Using (i) we therefore have g ∈ \mathcal{L^{1}}(Ω) and

\int_{Ω}{g} dm = \int_{Ω \setminus A}{g} dm + \int_{A}{g} dm

= \int_{Ω \setminus A}{f} dm + \int_{A}{f} dm

= \int_{Ω}{f} dm.

(iii) Setting A = {x ∈ Ω : |f(x)| = ∞} and \varphi_{n} = nχ_{A}, we see that \varphi_{n} ∈ \mathcal{L_{+}}(Ω) and \varphi_{n} \nearrow |f | χ_{A}. By Theorem 11.1,

\int_{A} |f | dm = \underset{n→∞}{\lim} n · m(A).

Since f ∈ \mathcal{L^{1}}(A), \int_{A} |f | dm < ∞ and therefore m(A) = 0.

(iv) Using part (iii), we may assume that both f and g are finite-valued functions, so that their sum is well defined on Ω. Since

(f + g)^{+} ≤ |f | + |g| ,    (f + g)^{−} ≤ |f | + |g| ,

we conclude, by Lemma 11.3, that

\int_{Ω}{(f + g)^{+}} dm < ∞,    \int_{Ω}{(f + g)^{−}} dm < ∞,

and this implies that f + g ∈ \mathcal{L^{1}}(Ω). To prove (11.14), observe that

f + g = (f + g)^{+} − (f + g)^{−}

and

f + g = f^{+} − f^{−} + g^{+} − g^{−},

hence

(f + g)^{+} + f^{−} + g^{−} = (f + g)^{−} + f^{+} + g^{+}

⇒\int_{Ω}{(f + g)^{+}} dm + \int_{Ω}{f ^{−}} dm + \int_{Ω}{g ^{−}} dm = \int_{Ω}{(f + g)^{−}} dm + \int_{Ω}{f ^{+}} dm + \int_{Ω}{g ^{+}} dm,

and we arrive at (11.14) by rearranging terms.

(v) If c ≥ 0 then (cf )^{+} = cf^{+} and (cf )^{−} = cf ^{−}, and if c < 0 then (cf )^{+} = −cf^{−} and (cf )^{−} = −cf ^{−}. In either case we arrive at Equation (11.15) by applying Lemma 11.3.

(vi) We can write f = g + f − g, which implies

\int_{Ω}{f } dm = \int_{Ω}{g } dm + \int_{Ω}{(f − g) } dm.

Since (f − g) ∈ \mathcal{L}_{+}^{0}, it follows that \int_{Ω}{(f − g) } dm ≥ 0 by definition.
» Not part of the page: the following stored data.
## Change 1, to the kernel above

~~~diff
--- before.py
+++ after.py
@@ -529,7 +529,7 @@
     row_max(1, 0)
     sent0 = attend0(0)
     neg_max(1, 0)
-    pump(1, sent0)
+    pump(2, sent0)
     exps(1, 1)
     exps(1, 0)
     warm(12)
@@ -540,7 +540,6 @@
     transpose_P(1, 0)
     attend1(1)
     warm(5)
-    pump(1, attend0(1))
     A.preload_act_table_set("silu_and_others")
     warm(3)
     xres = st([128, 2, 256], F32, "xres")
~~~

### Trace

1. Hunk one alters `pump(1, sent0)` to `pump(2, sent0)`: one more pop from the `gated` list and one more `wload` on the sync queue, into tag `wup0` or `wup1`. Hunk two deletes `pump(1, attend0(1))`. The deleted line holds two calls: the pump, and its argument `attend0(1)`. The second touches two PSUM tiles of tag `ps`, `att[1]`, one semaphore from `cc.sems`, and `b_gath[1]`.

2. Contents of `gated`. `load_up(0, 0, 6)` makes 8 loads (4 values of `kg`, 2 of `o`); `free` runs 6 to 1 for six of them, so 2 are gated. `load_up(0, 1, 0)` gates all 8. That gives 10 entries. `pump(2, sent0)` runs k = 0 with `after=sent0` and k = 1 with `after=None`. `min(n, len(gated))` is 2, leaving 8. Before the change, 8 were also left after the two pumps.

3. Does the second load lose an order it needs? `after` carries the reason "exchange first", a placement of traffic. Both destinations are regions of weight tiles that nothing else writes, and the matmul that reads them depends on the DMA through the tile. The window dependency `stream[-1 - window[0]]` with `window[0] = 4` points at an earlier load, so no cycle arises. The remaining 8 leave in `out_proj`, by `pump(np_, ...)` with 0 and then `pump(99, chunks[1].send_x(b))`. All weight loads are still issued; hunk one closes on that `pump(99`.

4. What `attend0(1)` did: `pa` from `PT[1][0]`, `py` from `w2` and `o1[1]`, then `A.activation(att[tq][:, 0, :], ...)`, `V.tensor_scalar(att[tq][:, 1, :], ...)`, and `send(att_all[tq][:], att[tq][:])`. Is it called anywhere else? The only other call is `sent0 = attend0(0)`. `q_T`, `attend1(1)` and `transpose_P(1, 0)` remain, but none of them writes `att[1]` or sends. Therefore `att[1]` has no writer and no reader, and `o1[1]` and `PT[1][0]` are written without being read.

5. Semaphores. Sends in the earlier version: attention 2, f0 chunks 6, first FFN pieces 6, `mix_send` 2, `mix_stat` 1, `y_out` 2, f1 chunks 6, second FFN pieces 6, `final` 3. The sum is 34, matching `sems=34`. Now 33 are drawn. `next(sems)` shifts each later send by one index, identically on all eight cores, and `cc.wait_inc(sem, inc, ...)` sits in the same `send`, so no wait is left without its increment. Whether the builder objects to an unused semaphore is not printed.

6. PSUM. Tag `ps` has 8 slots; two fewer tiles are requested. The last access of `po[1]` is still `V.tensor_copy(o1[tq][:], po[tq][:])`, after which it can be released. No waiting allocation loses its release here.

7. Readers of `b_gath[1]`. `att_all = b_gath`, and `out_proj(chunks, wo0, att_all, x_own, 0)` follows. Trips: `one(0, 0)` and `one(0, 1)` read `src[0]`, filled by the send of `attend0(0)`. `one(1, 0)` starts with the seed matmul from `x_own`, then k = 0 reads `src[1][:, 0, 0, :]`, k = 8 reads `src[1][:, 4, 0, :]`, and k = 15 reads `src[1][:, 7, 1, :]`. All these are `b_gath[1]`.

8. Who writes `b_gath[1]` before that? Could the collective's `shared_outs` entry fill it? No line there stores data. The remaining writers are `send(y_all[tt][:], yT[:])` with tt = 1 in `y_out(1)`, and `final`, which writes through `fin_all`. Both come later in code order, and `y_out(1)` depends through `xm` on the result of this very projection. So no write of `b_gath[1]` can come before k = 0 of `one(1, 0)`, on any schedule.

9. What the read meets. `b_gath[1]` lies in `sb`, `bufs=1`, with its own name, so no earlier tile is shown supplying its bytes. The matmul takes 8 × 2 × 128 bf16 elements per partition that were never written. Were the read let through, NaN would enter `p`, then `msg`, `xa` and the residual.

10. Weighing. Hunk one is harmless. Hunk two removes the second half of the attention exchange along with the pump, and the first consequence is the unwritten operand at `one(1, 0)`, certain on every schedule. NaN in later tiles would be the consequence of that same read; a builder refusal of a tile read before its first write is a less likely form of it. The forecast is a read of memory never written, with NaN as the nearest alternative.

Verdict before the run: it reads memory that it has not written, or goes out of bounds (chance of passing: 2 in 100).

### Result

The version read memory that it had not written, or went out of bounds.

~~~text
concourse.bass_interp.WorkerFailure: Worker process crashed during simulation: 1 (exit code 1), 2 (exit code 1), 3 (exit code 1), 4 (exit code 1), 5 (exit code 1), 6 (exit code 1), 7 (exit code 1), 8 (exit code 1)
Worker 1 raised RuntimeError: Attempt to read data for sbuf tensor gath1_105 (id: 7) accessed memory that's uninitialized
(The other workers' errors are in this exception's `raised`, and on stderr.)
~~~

(vii) Let A = {x ∈ Ω : f(x) > 0} and A_{n} = \left\{x ∈ Ω : f (x) > 1/n\right\}. (A_{n}) is an increasing sequence in \mathcal{M}, and from the theorem of Archimedes we see that it increases to A. Since m is continuous from below (Theorem 10.9),

m(A) =  \underset{n→∞}{\lim} m(A_{n}).

For the purpose of evaluating \int_{Ω}{f } dm we may assume that f ≥ 0 on Ω, since the subset of Ω on which f is negative has measure 0. Thus

\int_{Ω}{f } dm = \int_{A_{n}}{f } dm + \int_{Ω \setminus A_{n}}{f } dm

≥ \int_{A_{n}}{f } dm

≥ \frac{1}{n} m(A{n}).

But \int_{Ω}{f } dm = 0, hence m(A_{n}) = 0 for every n, and therefore m(A) = 0.

(viii) Let E = {x ∈ Ω : f (x) ≥ 0}. We then have

\int_{Ω}{|f |} dm = \int_{E}{| f|} dm  + \int_{Ω \setminus E}{|f |} dm

= \int_{E}{f} dm  + \int_{Ω \setminus E}{(−f )} dm

= \int_{E}{f} dm  − \int_{Ω \setminus E}{f } dm

= 0,

since both E and Ω\E are measurable. From (vii) we now see that |f|, and hence f, equals 0 almost everywhere.